Lifelong CatechesisForming Catholic identity across generations
For a large part of the liturgical year, we devote ourselves to listening to the mystery of Christ in all its aspects unfolded as we seek God's truth and understanding.
St. Pio of Pietrelcina, Priest, 1887-1968
Born on May 25, 1887, in Pietrelcina, Benevento, Italy, the son of Grazio Mario and Maria Giuseppa Forgione, this saint was baptized Francesco Forgione. The boy inherited the piety of his family and knew from a young age that he wanted to be a priest. He entered the Capuchin order months before his sixteenth birthday and was ordained a priest at the age of 23. It was at this time that he became Padre Pio, the name for which he became world famous.

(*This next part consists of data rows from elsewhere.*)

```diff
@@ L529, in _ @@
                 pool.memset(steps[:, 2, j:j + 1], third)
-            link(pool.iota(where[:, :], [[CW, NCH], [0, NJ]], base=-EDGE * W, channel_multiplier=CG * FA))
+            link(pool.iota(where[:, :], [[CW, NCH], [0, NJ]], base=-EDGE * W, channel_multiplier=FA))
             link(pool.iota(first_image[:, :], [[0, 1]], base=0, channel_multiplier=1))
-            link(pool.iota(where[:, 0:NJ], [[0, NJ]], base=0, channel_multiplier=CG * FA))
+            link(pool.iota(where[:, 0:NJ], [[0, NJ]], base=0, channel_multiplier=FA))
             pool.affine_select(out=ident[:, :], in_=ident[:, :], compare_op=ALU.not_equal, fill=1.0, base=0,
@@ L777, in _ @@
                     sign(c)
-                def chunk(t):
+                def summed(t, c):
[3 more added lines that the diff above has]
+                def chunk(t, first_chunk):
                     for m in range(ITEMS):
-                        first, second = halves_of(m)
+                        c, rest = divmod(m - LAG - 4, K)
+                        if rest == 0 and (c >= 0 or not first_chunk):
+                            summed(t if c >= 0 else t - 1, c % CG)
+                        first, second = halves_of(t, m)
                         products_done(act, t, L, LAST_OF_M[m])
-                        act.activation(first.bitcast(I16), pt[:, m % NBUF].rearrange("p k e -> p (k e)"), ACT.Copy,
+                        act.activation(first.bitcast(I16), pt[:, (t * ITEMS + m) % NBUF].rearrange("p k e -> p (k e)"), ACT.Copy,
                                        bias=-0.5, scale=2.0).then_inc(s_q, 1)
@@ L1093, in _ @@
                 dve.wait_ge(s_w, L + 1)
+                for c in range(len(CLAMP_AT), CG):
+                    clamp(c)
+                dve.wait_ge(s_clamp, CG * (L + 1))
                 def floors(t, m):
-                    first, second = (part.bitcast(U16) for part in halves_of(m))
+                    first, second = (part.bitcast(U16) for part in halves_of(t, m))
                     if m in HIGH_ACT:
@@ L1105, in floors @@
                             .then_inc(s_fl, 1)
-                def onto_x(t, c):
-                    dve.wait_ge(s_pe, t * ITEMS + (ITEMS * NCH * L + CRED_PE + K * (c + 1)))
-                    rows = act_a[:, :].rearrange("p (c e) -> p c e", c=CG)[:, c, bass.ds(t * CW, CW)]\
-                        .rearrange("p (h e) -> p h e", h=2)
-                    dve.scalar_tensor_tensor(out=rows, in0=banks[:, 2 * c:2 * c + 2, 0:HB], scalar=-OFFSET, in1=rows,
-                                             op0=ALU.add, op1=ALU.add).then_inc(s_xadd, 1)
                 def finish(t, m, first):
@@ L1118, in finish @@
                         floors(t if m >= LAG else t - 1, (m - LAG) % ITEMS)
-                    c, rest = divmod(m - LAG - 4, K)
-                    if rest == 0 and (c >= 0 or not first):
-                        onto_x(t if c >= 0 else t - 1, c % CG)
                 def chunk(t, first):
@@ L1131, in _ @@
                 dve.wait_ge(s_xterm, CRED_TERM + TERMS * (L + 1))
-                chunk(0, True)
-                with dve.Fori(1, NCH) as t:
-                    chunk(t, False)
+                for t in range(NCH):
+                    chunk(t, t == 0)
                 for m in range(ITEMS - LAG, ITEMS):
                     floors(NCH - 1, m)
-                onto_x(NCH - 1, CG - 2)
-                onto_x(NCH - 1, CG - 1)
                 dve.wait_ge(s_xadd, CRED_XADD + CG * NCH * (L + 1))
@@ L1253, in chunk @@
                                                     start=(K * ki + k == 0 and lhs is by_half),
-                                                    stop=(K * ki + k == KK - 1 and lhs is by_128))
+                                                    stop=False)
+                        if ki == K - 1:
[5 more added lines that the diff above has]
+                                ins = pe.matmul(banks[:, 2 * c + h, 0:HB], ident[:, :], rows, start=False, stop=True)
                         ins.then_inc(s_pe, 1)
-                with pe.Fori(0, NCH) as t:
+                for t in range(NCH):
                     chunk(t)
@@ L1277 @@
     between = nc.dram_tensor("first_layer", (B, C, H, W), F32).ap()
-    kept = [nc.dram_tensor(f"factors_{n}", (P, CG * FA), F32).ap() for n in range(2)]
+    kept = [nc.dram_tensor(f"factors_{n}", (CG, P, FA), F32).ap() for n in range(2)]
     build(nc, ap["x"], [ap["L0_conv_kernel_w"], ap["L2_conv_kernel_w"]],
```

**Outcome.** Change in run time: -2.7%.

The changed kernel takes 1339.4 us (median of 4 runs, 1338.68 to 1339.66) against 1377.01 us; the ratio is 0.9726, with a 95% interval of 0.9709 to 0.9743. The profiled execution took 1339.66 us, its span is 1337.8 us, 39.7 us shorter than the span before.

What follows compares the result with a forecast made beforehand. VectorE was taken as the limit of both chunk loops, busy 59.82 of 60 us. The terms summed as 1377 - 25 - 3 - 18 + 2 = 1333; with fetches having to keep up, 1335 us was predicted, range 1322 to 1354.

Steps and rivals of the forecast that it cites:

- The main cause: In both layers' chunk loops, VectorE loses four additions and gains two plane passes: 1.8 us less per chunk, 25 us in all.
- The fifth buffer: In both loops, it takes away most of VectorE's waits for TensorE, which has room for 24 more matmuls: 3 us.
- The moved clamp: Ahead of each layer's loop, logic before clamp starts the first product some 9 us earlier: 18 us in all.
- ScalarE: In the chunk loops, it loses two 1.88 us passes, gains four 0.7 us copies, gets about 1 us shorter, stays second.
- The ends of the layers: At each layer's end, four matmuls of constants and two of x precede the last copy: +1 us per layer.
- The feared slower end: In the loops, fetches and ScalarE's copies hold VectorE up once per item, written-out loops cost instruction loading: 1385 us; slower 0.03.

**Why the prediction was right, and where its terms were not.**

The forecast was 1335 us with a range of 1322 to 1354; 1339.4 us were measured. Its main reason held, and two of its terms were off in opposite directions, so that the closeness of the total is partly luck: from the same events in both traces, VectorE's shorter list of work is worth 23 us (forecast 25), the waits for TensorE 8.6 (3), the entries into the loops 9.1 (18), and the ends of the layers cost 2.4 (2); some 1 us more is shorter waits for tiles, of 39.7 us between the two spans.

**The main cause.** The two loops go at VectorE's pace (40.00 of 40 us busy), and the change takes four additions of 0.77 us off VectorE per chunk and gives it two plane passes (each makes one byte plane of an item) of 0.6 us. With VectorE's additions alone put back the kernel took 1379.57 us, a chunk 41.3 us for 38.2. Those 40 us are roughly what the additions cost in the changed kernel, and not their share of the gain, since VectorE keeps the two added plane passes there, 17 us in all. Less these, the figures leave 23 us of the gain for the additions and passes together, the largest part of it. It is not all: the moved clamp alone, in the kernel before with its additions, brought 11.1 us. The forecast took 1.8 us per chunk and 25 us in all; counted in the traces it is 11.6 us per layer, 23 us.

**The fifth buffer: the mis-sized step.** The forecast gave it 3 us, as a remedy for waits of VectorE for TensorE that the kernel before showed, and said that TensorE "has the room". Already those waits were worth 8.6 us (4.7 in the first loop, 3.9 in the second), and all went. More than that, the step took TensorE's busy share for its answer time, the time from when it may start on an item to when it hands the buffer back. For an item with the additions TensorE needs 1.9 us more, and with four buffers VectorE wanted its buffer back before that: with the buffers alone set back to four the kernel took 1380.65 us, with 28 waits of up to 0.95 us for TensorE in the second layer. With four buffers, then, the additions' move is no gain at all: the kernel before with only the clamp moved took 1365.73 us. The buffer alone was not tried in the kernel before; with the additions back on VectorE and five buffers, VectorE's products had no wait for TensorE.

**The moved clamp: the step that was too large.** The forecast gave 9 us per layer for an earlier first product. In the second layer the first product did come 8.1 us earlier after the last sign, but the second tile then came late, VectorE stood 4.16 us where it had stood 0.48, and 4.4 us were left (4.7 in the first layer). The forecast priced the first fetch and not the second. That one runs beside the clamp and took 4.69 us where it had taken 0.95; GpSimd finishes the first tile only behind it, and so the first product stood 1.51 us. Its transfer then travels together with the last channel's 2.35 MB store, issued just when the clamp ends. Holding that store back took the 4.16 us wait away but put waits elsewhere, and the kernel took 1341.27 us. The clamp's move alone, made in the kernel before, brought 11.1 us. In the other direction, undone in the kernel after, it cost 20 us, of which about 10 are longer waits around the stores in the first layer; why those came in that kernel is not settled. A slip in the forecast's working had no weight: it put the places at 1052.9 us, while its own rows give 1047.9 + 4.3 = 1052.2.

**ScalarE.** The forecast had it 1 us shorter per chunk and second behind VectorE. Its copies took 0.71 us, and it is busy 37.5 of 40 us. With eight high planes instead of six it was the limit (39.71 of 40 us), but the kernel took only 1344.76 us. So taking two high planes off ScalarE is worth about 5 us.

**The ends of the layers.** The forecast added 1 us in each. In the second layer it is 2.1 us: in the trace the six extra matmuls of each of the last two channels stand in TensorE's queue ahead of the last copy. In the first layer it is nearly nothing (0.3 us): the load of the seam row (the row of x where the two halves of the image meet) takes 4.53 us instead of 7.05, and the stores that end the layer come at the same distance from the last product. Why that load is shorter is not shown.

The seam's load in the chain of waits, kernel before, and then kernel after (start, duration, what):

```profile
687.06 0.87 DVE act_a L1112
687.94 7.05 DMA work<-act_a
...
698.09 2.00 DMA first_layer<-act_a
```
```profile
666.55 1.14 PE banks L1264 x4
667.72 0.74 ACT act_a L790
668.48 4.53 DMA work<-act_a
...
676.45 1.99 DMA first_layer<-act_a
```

Padre Pio came to the monastery of San Giovanni Rotondo in 1916 and, essentially, remained there until his death in 1968. Much occurred at the monastery during the 50+ years that he lived there.
This saint was given many gifts by God. In 1918, while praying in front of a crucifix, he was given the visible stigmata, the wounds that Christ received on the cross. These wounds, fresh and bleeding, would remain with him for fifty years until shortly before his death.
Padre Pio was also given the gift of reading the hearts of those who came to him for confession or spiritual guidance. As his reputation grew, people flocked to him for his guidance. He would often spend ten to twelve hours per day in the confessional. All of those who came to him became his spiritual children and he prayed for them and their families daily.
In 1940, Padre Pio convinced some doctors to come to San Giovanni Rotondo to open a hospital. Though World War II intervened, he never lost sight of that goal and, in 1956, the Home to Relieve Suffering began operations.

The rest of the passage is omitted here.